2020年5月13日、マレーシア中央銀行より2020年第1四半期のマレーシア経済及び金融動向が発表された。
マレーシアでは、1月25日に初の新型コロナウイルスの感染者が確認された。3月中旬までは持ちこたえていたが、3月14日より感染者が大幅な急増に転じたこともあり、ムヒディン政権下で3月18日より活動制限が布かれた。そして3月26日には1日当たりで235名の新規感染者を記録したものの、徹底した活動制限の影響もあり、第2四半期には新規感染者が減少に転じ、5月4日には経済活動が一部緩和されている。
活動制限の影響により、2020年3月の製造指数は-4.2%、鉱業指数は-6.5%、電力指数は-7.0%といずれもマイナスとなり、鉱工業生産指数(IPI)は前年同月比で-4.9%であった。製造部門で特に落ち込みが大きかったのは、電気・電子機器(-5.0%)、非金属鉱物製品、基礎金属・加工金属製品(-9.8%)、食品・飲料・タバコ(-9.9%)となっている。鉱業部門のマイナス成長は、天然ガス指数(-6.0%)、原油・コンデンセート指数(-7.1%)による影響となっている。結果として、2020年第1四半期のIPIは年同期比で0.4%となった。
また、2020年3月の卸売・小売業の売上高は合計で1,032億リンギットを記録し、前年同月比で5.7%減少した。特に小売業が29億リンギット(-6.6%)の減少となったことが大きく、他にも自動車が19億リンギット(-15.3%)、卸売業が14億リンギット(-2.7%)の減少であった。卸売・小売業出来高指数は120.1ポイントを記録し、前年同月比で-6.1%であった。部門別では、卸売業-2.5%、小売業-7.5%、自動車-14.4%となり、自動車は2桁のマイナスとなっている。
全体的な不振もあり、実質GDP成長率は2019年第4四半期の3.6%から2020年第1四半期は0.7 %にまで落ち込んだ。これは、2009年第3四半期以来で最低の成長率となる。

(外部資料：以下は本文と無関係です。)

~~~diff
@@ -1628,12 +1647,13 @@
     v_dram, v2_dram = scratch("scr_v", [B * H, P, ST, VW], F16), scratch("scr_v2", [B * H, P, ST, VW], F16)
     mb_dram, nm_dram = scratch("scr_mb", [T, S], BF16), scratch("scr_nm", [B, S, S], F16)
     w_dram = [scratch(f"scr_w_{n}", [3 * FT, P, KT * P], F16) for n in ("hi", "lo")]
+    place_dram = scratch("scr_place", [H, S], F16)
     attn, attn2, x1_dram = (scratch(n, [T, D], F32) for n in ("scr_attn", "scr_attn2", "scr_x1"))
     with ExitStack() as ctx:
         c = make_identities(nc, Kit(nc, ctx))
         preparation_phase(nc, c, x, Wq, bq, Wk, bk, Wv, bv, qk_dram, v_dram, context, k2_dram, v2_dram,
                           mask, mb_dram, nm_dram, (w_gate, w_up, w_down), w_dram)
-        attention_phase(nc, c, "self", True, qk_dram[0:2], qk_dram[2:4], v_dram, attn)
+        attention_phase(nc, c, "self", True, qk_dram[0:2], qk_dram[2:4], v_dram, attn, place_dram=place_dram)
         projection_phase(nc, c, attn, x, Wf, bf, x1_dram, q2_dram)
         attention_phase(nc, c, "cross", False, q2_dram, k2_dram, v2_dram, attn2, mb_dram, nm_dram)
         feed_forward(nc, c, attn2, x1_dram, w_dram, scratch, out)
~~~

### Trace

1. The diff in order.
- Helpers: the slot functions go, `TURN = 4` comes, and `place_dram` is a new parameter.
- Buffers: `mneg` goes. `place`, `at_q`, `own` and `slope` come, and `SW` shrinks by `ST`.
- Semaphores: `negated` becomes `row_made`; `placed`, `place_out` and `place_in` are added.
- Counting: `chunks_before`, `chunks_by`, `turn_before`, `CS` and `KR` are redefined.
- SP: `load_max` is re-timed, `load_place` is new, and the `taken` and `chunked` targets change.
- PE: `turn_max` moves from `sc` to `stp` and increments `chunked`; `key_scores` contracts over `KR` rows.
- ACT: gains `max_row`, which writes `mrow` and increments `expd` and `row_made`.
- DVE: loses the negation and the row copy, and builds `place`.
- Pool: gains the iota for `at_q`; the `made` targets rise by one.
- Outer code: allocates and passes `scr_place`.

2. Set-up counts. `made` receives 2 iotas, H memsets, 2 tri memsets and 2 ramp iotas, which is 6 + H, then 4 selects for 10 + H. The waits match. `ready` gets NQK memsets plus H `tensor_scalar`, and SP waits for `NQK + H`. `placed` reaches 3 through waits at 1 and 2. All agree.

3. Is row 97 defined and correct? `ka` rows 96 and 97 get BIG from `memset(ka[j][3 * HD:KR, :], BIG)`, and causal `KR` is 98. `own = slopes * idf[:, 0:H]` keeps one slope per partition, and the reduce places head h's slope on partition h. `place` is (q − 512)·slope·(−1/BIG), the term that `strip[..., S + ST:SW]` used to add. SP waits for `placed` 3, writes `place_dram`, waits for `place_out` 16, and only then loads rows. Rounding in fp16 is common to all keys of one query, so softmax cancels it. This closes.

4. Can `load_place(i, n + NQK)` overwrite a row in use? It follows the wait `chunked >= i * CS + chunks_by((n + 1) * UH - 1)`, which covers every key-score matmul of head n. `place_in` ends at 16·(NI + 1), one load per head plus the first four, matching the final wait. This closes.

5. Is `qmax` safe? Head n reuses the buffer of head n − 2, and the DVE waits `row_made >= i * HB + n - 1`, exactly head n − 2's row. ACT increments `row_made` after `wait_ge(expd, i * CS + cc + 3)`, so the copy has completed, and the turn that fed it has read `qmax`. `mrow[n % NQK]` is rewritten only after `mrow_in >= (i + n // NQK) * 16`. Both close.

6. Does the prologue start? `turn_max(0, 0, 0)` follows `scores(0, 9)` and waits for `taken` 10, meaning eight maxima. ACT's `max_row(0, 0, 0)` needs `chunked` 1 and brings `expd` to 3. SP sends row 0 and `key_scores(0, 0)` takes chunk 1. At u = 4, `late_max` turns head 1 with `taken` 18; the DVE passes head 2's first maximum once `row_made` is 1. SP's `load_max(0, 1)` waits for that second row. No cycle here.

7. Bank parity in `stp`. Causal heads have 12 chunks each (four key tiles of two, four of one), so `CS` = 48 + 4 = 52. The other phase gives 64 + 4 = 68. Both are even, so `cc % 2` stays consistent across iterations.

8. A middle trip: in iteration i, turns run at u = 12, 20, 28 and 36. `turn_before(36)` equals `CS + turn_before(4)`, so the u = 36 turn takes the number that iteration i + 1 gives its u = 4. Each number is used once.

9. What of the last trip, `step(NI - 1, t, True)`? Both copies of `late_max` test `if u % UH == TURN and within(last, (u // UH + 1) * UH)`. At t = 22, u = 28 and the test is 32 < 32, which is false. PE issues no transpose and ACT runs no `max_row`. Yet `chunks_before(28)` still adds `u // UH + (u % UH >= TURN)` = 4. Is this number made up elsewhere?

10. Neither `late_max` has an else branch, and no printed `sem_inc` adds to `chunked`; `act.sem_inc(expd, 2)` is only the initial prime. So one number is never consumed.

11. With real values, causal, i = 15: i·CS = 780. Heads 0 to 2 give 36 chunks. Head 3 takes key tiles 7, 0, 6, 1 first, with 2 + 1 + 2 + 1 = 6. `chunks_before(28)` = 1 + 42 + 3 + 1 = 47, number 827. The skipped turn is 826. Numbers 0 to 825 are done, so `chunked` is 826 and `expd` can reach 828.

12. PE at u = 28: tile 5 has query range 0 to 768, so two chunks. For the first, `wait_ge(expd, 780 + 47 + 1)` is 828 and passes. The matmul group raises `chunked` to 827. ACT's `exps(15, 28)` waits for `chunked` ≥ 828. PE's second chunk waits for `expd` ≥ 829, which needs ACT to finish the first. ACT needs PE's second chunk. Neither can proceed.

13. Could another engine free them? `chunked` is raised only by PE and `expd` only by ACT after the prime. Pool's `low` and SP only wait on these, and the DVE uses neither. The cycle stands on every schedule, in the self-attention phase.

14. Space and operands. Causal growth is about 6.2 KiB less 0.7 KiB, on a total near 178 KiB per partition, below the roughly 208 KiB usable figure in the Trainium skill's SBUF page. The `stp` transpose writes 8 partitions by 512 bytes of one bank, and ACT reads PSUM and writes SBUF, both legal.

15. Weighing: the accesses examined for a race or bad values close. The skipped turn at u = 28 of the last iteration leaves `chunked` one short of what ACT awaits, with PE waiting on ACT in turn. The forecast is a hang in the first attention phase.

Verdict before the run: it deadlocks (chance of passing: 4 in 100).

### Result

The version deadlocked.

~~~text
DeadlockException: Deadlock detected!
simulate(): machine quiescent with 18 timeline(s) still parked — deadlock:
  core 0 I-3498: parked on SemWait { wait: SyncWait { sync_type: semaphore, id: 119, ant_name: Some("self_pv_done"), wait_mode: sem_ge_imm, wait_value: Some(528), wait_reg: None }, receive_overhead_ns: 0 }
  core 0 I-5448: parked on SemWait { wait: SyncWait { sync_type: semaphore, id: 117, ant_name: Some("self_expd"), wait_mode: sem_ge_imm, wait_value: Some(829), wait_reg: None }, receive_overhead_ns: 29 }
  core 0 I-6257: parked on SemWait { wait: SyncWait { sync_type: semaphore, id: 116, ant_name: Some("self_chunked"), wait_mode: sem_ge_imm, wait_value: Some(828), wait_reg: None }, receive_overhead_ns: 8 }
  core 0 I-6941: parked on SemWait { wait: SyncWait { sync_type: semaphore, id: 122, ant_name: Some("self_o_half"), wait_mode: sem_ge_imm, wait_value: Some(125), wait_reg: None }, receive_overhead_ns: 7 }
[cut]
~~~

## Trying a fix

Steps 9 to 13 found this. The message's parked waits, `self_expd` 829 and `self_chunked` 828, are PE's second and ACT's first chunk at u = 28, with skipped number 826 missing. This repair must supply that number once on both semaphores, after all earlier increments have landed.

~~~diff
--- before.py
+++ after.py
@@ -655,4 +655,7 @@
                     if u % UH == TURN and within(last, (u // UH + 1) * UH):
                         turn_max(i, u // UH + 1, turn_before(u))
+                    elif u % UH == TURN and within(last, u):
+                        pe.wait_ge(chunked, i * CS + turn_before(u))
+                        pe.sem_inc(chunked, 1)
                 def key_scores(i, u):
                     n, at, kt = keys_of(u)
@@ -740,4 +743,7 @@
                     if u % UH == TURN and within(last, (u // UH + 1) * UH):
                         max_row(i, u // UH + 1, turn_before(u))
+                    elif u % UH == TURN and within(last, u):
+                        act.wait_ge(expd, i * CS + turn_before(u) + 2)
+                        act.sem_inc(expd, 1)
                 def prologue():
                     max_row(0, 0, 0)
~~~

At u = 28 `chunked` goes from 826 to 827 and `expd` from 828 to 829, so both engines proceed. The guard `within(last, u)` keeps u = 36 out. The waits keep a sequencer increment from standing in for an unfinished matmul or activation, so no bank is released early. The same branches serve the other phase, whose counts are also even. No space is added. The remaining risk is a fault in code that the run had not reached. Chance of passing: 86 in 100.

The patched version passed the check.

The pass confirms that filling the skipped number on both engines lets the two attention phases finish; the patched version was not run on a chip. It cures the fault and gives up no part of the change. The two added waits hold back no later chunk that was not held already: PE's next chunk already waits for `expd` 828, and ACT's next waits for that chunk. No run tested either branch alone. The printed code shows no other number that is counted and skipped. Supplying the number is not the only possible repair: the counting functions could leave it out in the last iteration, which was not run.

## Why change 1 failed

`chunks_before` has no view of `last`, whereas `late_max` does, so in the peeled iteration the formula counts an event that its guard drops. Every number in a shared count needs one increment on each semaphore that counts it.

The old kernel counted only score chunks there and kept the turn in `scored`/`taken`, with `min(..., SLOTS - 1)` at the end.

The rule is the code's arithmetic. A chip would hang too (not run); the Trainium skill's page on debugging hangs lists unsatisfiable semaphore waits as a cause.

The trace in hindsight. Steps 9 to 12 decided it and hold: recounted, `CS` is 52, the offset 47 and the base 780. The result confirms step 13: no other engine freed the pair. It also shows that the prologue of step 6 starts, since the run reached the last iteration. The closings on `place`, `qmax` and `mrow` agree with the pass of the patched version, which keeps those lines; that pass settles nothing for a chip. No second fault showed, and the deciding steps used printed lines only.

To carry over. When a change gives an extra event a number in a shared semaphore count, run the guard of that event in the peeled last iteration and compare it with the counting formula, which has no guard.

部門別では、サービス部門が3.1%の成長(2019年第4四半期:6.2%)で引き続き主要な推進力となった。同部門の業績は情報・通信、卸売・小売業、金融・保険サブセクターに支えられ、情報・通信サブセクターはMCO期間中の在宅勤務において通信セグメントが主導した。
製造業部門の成長率は、前四半期の 3.0%に対して1.5%と鈍化し、これは2013年第1四半期(0.6%)以来の最低成長率となった。石油・化学・ゴム・プラスチック製品(2020年第1四半期:3.9%)、電気・電子・光学製品(同:2.2%)、木製品・家具・紙製品・印刷(同:1.3%)が成長に寄与した。

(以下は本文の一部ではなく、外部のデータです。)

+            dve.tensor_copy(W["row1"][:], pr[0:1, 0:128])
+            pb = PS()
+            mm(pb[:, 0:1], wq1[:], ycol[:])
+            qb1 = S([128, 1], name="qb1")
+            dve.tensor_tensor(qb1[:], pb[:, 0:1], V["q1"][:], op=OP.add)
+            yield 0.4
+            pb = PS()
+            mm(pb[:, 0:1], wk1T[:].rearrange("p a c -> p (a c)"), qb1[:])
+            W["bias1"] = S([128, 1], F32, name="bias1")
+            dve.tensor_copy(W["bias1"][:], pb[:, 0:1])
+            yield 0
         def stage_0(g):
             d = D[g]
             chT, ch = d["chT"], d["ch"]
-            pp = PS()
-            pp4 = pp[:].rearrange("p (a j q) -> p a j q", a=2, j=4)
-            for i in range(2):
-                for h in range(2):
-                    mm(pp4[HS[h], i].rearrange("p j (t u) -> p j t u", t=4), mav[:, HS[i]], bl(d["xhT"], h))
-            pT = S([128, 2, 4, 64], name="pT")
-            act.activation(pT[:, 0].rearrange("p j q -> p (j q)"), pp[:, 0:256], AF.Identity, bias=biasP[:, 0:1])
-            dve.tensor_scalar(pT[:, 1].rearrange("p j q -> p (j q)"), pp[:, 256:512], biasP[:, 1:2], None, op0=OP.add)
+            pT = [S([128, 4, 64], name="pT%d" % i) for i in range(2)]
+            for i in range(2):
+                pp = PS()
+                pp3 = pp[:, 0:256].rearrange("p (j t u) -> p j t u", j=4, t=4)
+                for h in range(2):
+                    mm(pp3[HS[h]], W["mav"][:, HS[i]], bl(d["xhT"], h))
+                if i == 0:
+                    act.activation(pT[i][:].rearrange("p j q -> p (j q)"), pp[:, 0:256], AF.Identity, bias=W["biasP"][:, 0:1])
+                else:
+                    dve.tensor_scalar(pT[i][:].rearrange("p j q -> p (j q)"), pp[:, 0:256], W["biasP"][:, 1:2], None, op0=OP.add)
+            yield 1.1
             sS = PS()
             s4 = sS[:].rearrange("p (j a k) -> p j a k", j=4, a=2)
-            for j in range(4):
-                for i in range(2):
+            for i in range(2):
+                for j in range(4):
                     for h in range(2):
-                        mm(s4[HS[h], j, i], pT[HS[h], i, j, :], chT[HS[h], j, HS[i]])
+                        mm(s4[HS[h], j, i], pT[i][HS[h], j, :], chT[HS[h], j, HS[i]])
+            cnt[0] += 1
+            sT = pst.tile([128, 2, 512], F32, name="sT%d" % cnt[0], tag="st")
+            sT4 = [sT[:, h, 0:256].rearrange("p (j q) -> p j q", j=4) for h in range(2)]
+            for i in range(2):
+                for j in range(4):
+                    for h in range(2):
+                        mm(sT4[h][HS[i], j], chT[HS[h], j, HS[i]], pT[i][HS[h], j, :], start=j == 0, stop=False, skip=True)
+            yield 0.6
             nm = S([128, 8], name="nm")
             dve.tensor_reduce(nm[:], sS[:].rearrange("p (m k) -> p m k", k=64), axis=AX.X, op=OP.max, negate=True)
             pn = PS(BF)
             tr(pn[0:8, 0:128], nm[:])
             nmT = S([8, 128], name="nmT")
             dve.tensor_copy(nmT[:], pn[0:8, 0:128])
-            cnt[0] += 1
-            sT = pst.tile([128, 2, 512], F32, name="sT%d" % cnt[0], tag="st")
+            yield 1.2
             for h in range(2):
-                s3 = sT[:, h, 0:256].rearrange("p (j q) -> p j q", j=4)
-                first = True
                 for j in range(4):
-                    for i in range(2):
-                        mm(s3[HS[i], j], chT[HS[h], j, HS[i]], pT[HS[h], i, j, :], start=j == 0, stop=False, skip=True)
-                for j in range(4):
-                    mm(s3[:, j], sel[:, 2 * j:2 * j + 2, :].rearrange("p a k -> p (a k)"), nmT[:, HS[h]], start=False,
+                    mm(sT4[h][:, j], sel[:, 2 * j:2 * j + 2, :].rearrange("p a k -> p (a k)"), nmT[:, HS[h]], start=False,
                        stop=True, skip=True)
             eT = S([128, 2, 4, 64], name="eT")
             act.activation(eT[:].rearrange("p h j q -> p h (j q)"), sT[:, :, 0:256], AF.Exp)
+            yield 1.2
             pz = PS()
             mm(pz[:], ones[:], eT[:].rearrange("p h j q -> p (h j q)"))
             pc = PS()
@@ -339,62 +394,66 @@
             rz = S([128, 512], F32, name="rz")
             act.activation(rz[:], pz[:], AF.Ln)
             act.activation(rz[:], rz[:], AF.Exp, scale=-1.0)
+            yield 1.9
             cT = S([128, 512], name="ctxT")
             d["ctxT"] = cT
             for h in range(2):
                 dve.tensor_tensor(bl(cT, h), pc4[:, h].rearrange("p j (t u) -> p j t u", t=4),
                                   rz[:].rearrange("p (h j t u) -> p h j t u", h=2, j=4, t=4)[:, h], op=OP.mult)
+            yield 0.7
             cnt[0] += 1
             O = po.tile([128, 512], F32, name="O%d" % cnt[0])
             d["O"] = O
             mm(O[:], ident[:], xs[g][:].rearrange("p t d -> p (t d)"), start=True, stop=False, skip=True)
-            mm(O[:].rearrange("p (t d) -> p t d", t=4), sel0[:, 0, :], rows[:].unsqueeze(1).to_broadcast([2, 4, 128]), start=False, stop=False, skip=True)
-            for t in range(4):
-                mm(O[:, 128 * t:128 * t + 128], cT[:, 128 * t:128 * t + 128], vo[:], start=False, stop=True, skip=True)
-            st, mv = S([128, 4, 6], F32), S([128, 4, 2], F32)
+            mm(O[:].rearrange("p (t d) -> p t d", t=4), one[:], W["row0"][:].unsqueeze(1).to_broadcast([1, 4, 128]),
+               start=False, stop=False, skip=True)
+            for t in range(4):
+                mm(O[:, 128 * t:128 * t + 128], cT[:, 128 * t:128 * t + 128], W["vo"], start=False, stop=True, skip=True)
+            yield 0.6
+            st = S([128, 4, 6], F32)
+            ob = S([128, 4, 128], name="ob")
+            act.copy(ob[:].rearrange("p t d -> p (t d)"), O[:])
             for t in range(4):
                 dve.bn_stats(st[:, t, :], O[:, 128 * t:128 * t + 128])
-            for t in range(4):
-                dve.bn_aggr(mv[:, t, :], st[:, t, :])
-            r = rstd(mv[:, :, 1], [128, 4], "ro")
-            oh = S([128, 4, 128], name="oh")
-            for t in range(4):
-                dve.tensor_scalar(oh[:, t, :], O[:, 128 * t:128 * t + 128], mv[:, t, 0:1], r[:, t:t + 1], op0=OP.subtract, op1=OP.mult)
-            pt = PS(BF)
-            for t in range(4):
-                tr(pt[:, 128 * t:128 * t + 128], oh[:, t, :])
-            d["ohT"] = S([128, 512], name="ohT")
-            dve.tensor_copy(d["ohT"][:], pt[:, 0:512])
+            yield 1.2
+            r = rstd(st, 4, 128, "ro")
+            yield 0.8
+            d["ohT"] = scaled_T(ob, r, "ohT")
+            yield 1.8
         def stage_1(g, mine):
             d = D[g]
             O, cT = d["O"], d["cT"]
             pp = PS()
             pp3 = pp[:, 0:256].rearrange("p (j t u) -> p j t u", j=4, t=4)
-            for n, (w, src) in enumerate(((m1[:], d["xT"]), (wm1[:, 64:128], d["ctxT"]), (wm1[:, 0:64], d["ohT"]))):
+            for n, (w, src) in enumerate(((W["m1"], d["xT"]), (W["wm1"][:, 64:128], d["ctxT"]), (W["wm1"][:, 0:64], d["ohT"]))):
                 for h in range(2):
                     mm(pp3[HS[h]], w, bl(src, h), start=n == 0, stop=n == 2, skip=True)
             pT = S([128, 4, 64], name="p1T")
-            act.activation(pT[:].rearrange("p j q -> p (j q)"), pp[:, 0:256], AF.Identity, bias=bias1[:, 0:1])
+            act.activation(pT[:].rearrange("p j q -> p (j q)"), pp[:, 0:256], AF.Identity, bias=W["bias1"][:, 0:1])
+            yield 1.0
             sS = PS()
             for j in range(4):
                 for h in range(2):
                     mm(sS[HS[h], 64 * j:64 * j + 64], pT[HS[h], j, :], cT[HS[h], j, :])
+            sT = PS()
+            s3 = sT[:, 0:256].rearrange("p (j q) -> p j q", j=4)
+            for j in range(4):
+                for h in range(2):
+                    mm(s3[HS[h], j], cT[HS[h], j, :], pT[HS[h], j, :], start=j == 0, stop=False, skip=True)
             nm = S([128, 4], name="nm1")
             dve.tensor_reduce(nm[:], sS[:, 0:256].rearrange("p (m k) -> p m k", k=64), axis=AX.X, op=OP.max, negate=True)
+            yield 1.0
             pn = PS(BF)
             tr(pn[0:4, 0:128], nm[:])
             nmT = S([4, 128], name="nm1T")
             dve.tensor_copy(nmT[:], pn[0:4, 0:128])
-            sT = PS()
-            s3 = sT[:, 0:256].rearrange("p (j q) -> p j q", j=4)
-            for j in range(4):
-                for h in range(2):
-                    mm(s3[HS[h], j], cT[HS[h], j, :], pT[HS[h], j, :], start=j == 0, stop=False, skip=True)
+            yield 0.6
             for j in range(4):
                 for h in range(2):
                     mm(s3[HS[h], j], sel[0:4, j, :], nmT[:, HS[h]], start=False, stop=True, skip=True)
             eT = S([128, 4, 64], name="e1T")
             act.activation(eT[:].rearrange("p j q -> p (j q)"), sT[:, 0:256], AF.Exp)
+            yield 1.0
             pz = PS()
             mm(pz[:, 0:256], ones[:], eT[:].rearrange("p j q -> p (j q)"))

鉱業・採石部門は、原油・コンデンセートと天然ガスの生産が改善したため、今四半期は-2.0%(2019年第4四半期:-3.4%)となった。
農業部門は-8.7に落ち込み、パーム油や林業・伐採、漁業、ゴムの低迷が主因となっている。特にパーム油サブセクターは22.0%(2019年第4四半期:-16.9%)減少したが、これはパーム原油(CPO)の生産量縮小によるものとなっている。
建設セクターは前四半期の1.0%から-7.9%へ落ち込み、1999年第2四半期(-7.9%)以来の低成長となった。
今期の労働市場の状況については、マレーシアの雇用者数は1.6%に増加して1,524万人となった。ただ、失業率は前期の3.2%から3.5%へ増加しており、失業率の上昇は主に移動規制令(MCO)が影響を与えたことに起因している。因みに、マレーシアで最も高い失業率を記録したのは1986年の7.4%となっている。
今後のGDP成長率見通しについては、国際通貨基金が2020年4月14日に発表した『World Economic Outlook, April 2020: The Great Lockdown』によると、2020年のマレーシアの実質GDP成長率は-1.7%に落ち込むが、2021年には9.0%へ回復する見通しが示されており、中国と同水準の高成長が見込まれている。
次にCOVID-19に対するマレーシアの景気刺激策の財政支出内訳を見ると、賃金補助が138億リンギット、現金支給が136億リンギットとなり、所得と生活支援に重点が置かれた内容となっている。またGDPに対する財政支出の規模では、マレーシアはドイツやフランスを上回る2.5%と高い水準にある。